START Records for this exercise

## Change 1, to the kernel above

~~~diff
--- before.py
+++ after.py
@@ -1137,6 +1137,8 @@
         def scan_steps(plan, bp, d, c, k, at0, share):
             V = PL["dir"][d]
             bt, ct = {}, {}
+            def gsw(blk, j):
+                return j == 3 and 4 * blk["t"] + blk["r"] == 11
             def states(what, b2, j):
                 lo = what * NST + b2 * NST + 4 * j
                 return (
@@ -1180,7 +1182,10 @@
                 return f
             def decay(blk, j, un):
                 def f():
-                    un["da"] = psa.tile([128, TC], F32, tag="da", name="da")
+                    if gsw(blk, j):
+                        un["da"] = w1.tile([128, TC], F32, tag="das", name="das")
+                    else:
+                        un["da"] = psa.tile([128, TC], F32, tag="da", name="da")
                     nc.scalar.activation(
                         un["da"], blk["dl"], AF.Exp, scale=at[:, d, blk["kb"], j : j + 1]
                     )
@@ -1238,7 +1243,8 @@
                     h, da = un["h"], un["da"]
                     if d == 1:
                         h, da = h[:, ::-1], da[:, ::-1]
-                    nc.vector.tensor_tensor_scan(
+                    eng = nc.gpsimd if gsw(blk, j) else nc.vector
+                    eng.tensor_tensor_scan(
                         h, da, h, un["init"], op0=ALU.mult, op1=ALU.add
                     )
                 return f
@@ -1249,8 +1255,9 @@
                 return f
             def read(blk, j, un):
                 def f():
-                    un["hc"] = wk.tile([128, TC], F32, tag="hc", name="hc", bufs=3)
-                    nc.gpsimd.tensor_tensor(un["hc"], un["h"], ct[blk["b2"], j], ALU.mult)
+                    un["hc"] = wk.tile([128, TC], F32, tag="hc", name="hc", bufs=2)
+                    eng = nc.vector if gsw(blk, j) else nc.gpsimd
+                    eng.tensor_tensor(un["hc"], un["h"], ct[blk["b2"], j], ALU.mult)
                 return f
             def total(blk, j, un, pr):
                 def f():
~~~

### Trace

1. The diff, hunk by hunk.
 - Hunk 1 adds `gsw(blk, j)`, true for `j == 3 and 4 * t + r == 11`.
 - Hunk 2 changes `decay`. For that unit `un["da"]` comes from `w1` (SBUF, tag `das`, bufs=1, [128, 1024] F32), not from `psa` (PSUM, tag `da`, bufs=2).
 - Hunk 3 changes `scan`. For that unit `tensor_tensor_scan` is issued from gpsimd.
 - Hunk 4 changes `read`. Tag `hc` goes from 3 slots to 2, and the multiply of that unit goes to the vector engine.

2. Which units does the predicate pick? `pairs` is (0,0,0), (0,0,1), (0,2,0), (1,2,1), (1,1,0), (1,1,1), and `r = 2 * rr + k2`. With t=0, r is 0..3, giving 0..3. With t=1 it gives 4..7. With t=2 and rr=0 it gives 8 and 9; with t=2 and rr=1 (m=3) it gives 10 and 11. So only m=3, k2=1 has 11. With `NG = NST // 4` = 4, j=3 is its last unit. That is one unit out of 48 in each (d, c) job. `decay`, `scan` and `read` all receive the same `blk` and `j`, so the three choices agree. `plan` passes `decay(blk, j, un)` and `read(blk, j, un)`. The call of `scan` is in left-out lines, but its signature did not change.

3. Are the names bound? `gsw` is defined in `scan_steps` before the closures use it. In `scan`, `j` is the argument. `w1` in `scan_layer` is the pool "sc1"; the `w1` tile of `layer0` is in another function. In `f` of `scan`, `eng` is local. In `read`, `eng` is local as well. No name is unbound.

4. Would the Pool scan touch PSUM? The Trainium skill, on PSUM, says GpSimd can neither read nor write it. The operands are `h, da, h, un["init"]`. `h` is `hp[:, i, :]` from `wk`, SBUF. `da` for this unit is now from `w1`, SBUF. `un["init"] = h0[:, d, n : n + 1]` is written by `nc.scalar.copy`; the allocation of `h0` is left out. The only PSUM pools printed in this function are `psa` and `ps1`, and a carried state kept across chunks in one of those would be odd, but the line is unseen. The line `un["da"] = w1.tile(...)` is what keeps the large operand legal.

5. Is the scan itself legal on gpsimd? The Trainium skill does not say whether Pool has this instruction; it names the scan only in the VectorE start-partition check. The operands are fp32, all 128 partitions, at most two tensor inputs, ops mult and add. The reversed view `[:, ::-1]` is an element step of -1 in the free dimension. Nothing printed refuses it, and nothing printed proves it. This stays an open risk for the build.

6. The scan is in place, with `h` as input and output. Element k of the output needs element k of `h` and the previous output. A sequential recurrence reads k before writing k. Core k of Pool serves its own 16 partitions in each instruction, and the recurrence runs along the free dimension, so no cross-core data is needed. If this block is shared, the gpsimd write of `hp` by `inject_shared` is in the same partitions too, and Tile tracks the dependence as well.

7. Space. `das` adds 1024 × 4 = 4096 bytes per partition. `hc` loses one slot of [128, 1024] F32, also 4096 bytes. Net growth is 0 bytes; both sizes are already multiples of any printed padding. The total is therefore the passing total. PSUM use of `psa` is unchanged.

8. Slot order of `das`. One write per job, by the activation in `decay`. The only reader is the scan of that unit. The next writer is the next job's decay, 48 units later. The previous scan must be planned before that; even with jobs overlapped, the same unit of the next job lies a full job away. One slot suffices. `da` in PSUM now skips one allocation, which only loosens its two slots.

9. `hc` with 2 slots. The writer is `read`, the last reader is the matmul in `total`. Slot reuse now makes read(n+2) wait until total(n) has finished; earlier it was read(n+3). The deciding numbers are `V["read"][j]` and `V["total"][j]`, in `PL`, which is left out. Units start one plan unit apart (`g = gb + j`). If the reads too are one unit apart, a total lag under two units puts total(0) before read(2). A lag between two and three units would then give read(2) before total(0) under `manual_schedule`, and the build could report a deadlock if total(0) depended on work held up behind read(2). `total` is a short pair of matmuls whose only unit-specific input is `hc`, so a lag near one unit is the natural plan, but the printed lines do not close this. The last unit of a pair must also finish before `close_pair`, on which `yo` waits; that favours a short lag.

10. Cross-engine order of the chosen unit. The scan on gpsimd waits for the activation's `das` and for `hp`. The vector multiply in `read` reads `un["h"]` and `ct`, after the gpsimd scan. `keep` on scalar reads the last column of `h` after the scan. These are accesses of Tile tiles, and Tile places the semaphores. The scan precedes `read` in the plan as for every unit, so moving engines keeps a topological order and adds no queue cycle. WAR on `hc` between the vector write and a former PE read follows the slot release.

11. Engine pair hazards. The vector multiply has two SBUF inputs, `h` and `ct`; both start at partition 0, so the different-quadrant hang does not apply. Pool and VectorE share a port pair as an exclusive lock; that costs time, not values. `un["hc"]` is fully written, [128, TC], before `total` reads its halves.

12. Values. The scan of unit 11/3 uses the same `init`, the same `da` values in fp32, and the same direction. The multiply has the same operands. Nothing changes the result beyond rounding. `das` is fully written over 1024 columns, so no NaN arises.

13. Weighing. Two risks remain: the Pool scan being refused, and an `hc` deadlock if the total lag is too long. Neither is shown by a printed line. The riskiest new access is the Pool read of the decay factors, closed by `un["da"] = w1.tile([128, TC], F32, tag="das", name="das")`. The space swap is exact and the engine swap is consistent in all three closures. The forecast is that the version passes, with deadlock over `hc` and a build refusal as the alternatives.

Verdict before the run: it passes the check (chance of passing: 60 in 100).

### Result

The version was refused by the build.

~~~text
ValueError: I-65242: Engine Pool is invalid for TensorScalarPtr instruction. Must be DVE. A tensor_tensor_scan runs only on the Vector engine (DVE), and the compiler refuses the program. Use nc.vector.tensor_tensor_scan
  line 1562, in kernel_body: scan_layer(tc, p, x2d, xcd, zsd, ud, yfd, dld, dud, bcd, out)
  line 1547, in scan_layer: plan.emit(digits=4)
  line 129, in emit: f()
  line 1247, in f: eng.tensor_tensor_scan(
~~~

END Records for this exercise

# Your task
Copy out every line of the listing that contains the string "else".

# Written answer
+                    else:
+                    eng = nc.gpsimd if gsw(blk, j) else nc.vector
+                    eng = nc.vector if gsw(blk, j) else nc.gpsimd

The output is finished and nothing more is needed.